Which lines in the data below contain the word "where"? Pull each of them out.

Top of Source data

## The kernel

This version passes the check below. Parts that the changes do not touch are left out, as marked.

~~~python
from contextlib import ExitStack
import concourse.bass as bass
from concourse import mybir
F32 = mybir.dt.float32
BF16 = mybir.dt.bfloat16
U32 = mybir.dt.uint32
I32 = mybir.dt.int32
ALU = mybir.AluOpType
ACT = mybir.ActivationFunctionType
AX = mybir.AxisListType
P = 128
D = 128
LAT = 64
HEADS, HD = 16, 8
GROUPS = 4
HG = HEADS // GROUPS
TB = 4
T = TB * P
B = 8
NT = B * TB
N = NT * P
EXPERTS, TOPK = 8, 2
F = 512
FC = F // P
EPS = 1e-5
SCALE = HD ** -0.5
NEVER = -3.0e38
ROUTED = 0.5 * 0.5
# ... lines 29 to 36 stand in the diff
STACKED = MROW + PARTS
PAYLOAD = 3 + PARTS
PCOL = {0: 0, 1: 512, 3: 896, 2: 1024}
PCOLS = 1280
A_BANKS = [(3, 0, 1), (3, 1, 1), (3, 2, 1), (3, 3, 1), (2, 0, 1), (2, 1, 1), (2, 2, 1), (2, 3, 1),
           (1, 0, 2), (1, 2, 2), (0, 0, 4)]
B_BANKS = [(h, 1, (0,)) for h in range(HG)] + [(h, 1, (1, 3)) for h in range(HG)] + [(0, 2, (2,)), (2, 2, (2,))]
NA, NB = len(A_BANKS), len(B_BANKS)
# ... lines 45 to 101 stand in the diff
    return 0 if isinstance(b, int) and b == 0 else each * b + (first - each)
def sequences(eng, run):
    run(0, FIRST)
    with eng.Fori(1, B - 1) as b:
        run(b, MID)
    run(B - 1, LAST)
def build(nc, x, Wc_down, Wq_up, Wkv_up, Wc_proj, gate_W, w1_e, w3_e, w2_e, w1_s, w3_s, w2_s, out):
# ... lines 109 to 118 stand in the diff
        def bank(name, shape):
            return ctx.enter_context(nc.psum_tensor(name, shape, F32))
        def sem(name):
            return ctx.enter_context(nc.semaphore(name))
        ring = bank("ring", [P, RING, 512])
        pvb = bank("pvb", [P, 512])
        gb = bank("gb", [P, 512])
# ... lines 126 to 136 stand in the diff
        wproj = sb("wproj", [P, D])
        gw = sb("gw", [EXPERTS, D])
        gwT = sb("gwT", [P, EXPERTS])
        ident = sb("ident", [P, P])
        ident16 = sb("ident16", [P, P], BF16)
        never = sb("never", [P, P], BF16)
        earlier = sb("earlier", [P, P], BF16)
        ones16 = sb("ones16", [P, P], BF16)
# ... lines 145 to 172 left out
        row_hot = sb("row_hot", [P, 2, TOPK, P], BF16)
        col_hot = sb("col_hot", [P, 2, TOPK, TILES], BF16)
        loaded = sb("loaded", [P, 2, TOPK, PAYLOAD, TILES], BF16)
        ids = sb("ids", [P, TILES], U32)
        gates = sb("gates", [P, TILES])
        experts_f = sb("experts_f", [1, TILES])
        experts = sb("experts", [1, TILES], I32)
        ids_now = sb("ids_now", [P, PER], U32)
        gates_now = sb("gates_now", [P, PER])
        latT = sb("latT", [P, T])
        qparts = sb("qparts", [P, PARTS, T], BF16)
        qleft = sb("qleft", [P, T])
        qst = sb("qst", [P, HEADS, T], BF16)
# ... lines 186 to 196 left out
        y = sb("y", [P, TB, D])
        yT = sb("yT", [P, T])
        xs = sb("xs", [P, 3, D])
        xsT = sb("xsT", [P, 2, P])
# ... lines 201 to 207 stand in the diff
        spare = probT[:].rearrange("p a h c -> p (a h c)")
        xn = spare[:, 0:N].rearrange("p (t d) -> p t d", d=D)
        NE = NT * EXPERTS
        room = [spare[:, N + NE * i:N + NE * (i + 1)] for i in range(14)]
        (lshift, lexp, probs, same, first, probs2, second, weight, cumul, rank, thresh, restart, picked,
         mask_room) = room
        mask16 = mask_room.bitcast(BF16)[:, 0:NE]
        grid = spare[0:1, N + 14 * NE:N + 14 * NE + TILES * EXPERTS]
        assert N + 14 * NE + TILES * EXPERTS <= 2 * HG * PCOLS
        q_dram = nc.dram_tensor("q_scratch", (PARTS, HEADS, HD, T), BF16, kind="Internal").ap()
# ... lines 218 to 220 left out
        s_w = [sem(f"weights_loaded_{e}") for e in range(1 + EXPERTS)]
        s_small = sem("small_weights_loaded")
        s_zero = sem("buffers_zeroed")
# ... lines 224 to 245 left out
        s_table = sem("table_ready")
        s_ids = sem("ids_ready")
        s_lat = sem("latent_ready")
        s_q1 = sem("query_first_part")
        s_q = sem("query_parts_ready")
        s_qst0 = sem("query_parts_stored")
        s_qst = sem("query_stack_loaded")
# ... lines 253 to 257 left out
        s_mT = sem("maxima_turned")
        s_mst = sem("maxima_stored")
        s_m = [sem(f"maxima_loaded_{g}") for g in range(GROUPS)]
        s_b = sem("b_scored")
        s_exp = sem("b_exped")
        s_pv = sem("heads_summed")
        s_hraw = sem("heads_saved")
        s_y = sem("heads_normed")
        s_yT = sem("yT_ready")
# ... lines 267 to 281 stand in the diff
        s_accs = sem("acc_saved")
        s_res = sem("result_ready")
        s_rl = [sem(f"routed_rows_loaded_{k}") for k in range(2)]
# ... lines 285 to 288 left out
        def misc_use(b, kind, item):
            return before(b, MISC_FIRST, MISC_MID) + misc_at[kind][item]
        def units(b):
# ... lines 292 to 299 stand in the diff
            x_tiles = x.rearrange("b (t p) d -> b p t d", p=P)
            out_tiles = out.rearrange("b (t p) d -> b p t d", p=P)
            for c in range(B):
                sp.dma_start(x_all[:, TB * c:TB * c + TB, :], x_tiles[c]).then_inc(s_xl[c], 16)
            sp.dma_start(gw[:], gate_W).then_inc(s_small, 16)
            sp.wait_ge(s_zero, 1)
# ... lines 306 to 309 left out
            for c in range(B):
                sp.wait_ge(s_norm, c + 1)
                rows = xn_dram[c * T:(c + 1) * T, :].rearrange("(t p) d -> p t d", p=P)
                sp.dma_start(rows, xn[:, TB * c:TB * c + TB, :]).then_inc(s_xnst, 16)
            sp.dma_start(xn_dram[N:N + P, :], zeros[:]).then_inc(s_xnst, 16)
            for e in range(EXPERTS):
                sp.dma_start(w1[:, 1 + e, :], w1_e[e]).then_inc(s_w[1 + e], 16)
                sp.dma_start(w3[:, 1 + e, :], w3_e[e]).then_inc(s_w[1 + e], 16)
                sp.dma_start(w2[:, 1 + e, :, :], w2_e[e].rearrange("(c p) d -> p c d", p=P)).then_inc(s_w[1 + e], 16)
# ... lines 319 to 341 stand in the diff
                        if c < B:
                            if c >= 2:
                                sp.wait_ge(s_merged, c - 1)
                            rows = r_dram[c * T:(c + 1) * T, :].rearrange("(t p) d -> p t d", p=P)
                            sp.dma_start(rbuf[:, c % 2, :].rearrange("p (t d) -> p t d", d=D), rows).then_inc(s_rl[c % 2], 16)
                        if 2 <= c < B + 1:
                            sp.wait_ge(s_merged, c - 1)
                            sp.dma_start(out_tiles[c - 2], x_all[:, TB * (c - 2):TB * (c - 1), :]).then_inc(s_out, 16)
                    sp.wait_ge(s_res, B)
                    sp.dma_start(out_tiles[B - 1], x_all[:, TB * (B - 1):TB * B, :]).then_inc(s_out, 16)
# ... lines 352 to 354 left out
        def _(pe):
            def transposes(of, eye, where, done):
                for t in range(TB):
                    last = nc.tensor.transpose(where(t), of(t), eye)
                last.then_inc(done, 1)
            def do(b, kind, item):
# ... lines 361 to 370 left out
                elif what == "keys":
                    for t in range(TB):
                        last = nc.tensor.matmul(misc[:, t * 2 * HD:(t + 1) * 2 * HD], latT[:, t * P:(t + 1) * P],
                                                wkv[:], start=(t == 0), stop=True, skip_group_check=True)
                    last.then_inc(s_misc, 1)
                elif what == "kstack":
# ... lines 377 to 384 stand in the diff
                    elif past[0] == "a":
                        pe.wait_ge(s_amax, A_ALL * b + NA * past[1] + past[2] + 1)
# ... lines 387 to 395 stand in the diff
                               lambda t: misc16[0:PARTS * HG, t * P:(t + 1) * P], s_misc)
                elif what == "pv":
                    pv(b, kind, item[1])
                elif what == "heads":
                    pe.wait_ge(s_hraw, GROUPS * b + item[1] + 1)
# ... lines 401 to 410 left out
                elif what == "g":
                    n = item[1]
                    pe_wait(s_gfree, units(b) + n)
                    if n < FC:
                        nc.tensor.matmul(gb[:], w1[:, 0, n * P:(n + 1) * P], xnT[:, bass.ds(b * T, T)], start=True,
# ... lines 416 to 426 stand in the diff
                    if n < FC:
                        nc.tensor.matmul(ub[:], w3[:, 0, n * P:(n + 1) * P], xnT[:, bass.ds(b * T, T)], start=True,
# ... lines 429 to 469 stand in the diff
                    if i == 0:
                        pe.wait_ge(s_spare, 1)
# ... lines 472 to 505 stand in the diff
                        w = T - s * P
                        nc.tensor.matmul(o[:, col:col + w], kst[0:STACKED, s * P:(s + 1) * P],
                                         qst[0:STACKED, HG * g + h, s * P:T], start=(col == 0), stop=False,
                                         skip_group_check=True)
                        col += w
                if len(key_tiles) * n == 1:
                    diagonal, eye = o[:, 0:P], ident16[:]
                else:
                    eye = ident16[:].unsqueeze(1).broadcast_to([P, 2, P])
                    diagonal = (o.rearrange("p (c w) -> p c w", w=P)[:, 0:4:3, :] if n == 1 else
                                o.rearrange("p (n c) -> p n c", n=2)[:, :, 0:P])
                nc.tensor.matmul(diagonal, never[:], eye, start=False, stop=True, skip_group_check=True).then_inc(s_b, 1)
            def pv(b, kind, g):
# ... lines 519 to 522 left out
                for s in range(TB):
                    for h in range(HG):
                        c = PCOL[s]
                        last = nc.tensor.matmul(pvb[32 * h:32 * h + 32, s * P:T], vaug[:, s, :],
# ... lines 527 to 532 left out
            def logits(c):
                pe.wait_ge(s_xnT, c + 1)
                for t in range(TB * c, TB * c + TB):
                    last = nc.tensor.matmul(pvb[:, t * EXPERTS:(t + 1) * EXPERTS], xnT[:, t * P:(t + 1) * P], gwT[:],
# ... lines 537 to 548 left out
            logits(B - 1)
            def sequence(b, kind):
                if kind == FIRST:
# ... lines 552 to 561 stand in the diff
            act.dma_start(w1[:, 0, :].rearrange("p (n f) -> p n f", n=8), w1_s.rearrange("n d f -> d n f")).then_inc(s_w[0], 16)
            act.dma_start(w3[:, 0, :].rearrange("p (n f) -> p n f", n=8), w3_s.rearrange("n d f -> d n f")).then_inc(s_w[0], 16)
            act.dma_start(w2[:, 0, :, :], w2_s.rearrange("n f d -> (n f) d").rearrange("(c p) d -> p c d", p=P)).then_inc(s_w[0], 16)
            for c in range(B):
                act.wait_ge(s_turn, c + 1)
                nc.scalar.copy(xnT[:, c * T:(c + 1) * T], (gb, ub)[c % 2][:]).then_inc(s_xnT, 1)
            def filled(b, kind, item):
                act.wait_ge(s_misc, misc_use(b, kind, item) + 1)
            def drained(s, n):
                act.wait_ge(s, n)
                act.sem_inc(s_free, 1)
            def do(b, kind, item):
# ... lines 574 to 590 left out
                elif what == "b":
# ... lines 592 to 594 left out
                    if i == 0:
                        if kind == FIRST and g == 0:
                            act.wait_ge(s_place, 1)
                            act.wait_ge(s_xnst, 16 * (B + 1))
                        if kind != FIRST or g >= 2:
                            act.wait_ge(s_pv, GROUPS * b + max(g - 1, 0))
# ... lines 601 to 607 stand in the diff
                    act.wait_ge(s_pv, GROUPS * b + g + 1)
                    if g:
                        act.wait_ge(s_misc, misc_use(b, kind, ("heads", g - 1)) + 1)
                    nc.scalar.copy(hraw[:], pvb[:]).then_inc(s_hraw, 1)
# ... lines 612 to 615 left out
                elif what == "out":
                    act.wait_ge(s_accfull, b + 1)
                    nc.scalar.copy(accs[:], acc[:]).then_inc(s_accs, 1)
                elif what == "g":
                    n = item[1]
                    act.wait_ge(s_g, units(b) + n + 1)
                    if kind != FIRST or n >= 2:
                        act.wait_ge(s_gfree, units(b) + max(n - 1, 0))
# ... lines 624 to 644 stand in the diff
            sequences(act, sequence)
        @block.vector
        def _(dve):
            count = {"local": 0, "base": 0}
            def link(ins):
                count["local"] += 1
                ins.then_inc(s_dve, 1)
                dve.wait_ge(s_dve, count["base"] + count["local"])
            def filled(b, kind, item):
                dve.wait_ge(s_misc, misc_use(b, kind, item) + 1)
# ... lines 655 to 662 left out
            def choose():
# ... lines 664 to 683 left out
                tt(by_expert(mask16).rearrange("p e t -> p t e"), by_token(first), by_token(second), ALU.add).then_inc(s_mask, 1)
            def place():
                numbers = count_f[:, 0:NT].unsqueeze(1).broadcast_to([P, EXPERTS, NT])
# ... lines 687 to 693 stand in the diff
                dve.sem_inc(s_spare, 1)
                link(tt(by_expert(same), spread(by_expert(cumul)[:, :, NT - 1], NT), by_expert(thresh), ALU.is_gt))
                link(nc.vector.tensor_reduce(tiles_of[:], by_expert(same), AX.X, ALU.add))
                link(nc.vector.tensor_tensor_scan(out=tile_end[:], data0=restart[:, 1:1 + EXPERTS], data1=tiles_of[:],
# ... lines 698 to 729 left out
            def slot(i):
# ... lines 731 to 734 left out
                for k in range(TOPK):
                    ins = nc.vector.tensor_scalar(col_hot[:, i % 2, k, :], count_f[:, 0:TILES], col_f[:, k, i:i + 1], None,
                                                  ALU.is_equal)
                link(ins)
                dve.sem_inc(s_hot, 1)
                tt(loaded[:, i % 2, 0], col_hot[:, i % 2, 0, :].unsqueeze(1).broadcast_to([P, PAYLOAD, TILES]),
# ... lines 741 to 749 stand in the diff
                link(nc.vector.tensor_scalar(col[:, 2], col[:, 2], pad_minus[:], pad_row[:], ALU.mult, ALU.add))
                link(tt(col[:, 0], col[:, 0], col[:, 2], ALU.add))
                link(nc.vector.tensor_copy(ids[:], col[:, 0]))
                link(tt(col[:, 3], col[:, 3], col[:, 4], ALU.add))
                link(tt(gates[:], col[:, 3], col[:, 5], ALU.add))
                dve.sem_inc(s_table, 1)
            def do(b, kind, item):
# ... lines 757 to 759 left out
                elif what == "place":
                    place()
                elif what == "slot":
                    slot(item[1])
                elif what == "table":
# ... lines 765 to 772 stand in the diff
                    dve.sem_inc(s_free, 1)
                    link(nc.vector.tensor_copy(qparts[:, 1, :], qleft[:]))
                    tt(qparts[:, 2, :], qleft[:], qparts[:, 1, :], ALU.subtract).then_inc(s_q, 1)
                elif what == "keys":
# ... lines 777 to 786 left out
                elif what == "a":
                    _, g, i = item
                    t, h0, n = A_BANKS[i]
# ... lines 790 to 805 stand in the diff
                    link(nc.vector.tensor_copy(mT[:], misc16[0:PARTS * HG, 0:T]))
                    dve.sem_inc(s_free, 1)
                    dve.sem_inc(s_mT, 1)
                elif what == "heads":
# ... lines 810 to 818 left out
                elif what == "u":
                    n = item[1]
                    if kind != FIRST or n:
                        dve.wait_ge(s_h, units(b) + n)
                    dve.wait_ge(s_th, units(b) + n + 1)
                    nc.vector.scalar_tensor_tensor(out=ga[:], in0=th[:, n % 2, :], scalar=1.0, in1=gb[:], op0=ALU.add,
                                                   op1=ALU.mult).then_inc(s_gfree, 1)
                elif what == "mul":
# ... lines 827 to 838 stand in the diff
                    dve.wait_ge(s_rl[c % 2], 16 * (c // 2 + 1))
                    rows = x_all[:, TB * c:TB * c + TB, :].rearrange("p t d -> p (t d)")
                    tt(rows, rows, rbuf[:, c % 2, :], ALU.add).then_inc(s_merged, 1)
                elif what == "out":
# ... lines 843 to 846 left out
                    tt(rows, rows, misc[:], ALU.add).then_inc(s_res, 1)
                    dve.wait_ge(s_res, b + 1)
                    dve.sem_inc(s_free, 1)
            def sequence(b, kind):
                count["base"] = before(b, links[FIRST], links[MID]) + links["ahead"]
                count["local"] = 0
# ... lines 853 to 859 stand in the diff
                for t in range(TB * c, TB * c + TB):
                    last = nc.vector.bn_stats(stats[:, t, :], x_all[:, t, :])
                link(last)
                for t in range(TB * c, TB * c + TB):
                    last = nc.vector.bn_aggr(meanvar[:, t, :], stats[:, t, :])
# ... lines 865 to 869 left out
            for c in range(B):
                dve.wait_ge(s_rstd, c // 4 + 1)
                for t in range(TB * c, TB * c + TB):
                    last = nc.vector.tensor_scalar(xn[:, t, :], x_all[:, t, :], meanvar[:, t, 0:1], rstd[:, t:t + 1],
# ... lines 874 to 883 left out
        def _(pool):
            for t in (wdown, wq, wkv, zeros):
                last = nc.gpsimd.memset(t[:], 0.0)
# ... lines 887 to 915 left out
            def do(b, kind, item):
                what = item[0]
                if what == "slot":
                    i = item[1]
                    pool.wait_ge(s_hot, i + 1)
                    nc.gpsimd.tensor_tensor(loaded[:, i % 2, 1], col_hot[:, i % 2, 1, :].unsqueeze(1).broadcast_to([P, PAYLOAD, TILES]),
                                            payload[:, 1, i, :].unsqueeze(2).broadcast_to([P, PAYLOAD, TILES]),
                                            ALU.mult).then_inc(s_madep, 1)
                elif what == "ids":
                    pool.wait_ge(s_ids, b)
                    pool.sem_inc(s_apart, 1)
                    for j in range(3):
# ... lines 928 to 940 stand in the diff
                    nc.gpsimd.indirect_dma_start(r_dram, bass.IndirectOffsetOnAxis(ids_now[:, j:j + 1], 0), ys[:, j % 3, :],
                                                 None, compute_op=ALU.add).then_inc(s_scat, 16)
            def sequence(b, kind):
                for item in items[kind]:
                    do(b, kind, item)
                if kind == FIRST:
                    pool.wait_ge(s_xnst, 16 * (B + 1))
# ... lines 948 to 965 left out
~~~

Bottom of Source data

* **Task output**
            def transposes(of, eye, where, done):
                    last = nc.tensor.transpose(where(t), of(t), eye)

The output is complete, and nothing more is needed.